Jon Stewart can’t do it all alone. The Daily Show has evolved toward more open-minded consideration of the issues of the day and less outright comedy because Stewart still thinks honest people of good faith can cut through the nonsense and figure out problems in a way any reasonable person can admit makes sense. Colin Woodard’s American Nations: A History of the Eleven Rival Regional Cultures of North America pulls off the unlikely feat of both offering the tools for just such a broader, deeper understanding—and demonstrates why, in a larger sense, that effort is doomed.
Many readers will be skeptical at first, and I was, too. No doubt Thomas Frank (What’s the Matter With Kansas?: How Conservatives Won the Heart of America) and others have done valuable work in looking deeper than the familiar red state/blue state divide to try to explain why people in different regions think and vote the way they do. But come on! Eleven nations? And right there in the map on the cover of Woodard’s book, we can see that the bottom half of Florida has simply been ignored, included in no “nation,” left uncolored as if by a kindergartner who got called to recess before he or she could finish drawing.
In fact Woodard pulls it off.
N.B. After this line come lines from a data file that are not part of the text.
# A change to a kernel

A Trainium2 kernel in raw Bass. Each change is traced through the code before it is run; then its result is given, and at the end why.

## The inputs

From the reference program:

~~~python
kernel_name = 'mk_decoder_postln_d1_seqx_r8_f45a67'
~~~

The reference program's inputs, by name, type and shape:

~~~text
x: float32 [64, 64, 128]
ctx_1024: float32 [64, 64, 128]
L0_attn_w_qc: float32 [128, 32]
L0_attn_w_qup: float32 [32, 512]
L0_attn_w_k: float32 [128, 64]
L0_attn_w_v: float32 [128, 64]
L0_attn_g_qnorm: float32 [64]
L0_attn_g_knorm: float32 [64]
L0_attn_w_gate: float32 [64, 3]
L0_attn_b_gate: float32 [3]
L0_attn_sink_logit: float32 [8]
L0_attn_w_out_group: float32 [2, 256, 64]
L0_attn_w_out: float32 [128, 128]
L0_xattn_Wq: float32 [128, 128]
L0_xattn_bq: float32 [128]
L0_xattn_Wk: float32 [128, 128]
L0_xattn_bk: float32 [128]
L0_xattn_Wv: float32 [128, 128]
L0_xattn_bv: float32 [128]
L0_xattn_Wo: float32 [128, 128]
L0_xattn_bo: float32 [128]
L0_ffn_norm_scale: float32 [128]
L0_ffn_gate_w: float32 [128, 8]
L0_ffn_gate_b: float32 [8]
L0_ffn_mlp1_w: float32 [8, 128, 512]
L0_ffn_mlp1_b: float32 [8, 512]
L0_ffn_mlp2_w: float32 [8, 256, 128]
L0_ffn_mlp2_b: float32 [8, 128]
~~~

He compellingly lays out his vision of why it makes sense to throw state boundaries out the window for the most part and think instead of 11 nations, each defined by its history, by a common culture and set of assumptions about government and life. I always hated the term “Left Coast,” the way any self-respecting San Franciscan hates the term “Frisco,” since it seemed to carry the hint that even someone like me, fourth-generation Californian on both sides, was somehow not part of America. Yes, Woodard explains, that is exactly right: “Left Coast” culture, running in a coastal strip from around just north of San Luis Obispo, California, up to British Columbia, does in key respects stand apart from “the Far West,” “El Norte,” “First Nation,” “New France,” “the Midlands,” “Greater Appalachia,” “the Deep South,” “Tidewater,” “the New Netherlands,” and “Yankeedom.”
“America’s most essential and abiding divisions are not between red states and blue states, conservatives and liberals, capital and labor, blacks and whites, the faithful and the secular,” Woodard writes in his introduction. “Rather, our divisions stem from this fact: the United States is a federation comprised of the whole or part of 11 regional nations, some of which truly do not see eye to eye with one another … Few have shown any indication that they are melting into some sort of unified American culture. On the contrary, since 1960 the fault lines between these nations have been growing wider, fueling culture wars, constitutional struggles, and ever more frequent pleas for unity.”
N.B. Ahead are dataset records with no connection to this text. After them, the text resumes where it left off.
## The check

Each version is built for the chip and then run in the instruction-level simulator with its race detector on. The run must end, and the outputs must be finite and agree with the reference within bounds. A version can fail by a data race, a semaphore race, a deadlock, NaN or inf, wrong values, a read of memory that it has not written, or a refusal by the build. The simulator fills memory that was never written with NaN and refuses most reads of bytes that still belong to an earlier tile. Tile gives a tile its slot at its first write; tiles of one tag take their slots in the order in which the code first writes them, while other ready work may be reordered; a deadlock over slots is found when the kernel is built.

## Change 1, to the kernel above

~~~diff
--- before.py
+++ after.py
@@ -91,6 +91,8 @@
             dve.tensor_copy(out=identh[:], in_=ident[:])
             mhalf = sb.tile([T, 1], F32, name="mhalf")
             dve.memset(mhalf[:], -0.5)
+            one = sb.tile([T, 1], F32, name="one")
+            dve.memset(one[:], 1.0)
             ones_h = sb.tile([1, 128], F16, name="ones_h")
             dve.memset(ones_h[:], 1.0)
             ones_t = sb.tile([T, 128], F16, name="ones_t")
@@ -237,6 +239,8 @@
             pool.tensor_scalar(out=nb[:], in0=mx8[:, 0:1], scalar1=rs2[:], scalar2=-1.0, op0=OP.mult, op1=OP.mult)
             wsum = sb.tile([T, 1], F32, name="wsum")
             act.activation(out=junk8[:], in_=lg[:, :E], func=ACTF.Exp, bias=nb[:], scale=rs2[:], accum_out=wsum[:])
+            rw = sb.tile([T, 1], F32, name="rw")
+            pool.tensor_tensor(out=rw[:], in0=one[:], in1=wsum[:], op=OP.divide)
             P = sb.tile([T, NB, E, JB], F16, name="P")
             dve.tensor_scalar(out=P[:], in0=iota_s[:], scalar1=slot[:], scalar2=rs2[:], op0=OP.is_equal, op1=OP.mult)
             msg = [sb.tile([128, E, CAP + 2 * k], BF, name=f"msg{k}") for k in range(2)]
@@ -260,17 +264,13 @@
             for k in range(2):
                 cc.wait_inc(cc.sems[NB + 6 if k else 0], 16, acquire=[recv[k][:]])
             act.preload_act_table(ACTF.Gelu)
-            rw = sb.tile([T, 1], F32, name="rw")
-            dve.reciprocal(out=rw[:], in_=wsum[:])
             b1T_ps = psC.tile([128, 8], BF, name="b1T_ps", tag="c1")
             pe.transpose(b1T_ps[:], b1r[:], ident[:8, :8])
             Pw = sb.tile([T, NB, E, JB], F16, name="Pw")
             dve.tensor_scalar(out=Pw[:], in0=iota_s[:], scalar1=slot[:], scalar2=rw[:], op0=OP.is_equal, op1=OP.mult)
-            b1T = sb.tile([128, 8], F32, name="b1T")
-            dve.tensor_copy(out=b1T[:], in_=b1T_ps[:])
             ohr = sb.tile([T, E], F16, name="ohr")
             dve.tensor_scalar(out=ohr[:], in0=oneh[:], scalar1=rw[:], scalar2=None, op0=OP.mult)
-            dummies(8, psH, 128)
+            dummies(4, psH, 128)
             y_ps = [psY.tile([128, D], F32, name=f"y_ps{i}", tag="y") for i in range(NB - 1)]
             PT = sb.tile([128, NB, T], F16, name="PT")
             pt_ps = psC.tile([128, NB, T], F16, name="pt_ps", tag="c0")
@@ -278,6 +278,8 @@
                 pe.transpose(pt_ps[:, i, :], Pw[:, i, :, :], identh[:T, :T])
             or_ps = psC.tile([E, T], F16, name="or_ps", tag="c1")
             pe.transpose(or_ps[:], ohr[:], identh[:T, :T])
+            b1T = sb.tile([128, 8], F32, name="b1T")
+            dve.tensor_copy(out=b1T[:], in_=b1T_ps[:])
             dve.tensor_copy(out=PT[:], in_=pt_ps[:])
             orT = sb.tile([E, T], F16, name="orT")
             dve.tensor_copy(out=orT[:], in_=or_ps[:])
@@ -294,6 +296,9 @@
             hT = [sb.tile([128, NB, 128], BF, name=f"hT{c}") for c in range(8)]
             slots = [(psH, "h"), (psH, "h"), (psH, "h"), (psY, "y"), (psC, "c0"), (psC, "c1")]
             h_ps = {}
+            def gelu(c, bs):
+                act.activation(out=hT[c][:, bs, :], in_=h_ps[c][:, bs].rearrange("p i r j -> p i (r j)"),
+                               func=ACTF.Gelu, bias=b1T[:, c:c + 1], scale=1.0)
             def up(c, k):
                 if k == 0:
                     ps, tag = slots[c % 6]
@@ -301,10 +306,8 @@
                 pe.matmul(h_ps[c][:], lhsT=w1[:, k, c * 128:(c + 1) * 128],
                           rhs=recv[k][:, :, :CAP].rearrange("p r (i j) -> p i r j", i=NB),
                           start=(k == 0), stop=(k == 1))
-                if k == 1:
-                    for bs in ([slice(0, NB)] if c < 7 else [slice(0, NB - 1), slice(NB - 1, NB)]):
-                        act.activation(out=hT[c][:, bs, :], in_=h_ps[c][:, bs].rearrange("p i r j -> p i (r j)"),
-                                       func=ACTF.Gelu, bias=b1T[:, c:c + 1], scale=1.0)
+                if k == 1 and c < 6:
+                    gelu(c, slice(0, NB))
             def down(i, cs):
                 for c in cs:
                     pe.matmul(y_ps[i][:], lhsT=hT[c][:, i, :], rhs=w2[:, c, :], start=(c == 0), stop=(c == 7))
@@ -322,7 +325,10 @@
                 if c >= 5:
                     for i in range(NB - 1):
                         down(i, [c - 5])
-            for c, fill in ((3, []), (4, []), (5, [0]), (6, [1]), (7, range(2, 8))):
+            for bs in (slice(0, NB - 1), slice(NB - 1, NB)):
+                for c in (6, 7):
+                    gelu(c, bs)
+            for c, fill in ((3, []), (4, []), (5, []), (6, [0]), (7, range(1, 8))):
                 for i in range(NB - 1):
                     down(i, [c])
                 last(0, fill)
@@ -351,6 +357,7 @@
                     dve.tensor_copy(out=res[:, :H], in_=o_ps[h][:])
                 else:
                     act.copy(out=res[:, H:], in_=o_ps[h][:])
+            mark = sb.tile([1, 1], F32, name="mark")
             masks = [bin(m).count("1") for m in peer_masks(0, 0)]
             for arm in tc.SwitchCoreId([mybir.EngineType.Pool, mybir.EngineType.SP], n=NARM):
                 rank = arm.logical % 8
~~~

The key to the book’s effectiveness is Woodard’s skill—and irreverence—in delving into history with no qualms about being both brisk and contrarian. New Yorkers, for example, are not always going to feel great stirrings of pride in reading about the history of New Amsterdam, especially the period shortly before the Civil War when residents of Manhattan were far from the forefront of anti-slavery. Yankees come off the worst, though, as important as they have been to U.S. history, and Woodard seems particularly aghast at their eagerness to claim the U.S. narrative as their own. He takes glee in pointing out that rebellion in the North American colonies against the rule of a distant king started not in the 1770s, but in the 1680s, and not “as a united force of Americans eager to create a new nation, but in a series of separate rebellions, each seeking to preserve a distinct regional culture, political system, and religious tradition threatened by the distant seat of empire.”
Rather than playing around with his concepts, Woodard focuses most of the book on giving the history of each of his 11 nations; we’re more than 250 pages in by the time he finishes off the “Founding the Far West” chapter. What could have been an entire book-length riff of its own, “The Struggle for Power,” gets squeezed into two short chapters near the end, in which Woodard explains how the balance of power in the U.S. has shifted based on how swing nations align themselves—either with the northern alliance of Yankeedom, the New Netherlands and the Left Coast or with the Dixie alliance, the Deep South and Greater Appalachia joined by the “junior partner” Tidewater. The better we understand the orientation of each of the nations, the better we can grasp the way individual politicians have set about cobbling together support.
“George W. Bush may have been the son of a Yankee president and raised in far western Texas, but he was a creature of east Texas, where he lived, built his political career, found God, and cultivated his business interests and political alliances,” he writes. “His domestic policy priorities as president were those of the Deep Southern oligarchy; cut taxes for the wealthy, privatize Social Security, deregulate energy markets… Meanwhile, Bush garnered support among ordinary Dixie residents by advertising his fundamentalist Christian beliefs, banning stem-cell research and late-term abortions, and attempting to transfer government welfare programs to religious institutions.”
I’d have preferred to see more application of the ideas to contemporary politics, but maybe that will have to wait for the next book. In the meantime, American Nations may not leave much room for optimism about our dysfunctional political dynamic improving any time soon, but in offering us a way to better understand the forces at play in the rumpus room of current American politics, Colin Woodard has scored a true triumph. I am going to order copies for my father and sister immediately—and I hope Woodard gets a wide hearing for this fascinating study.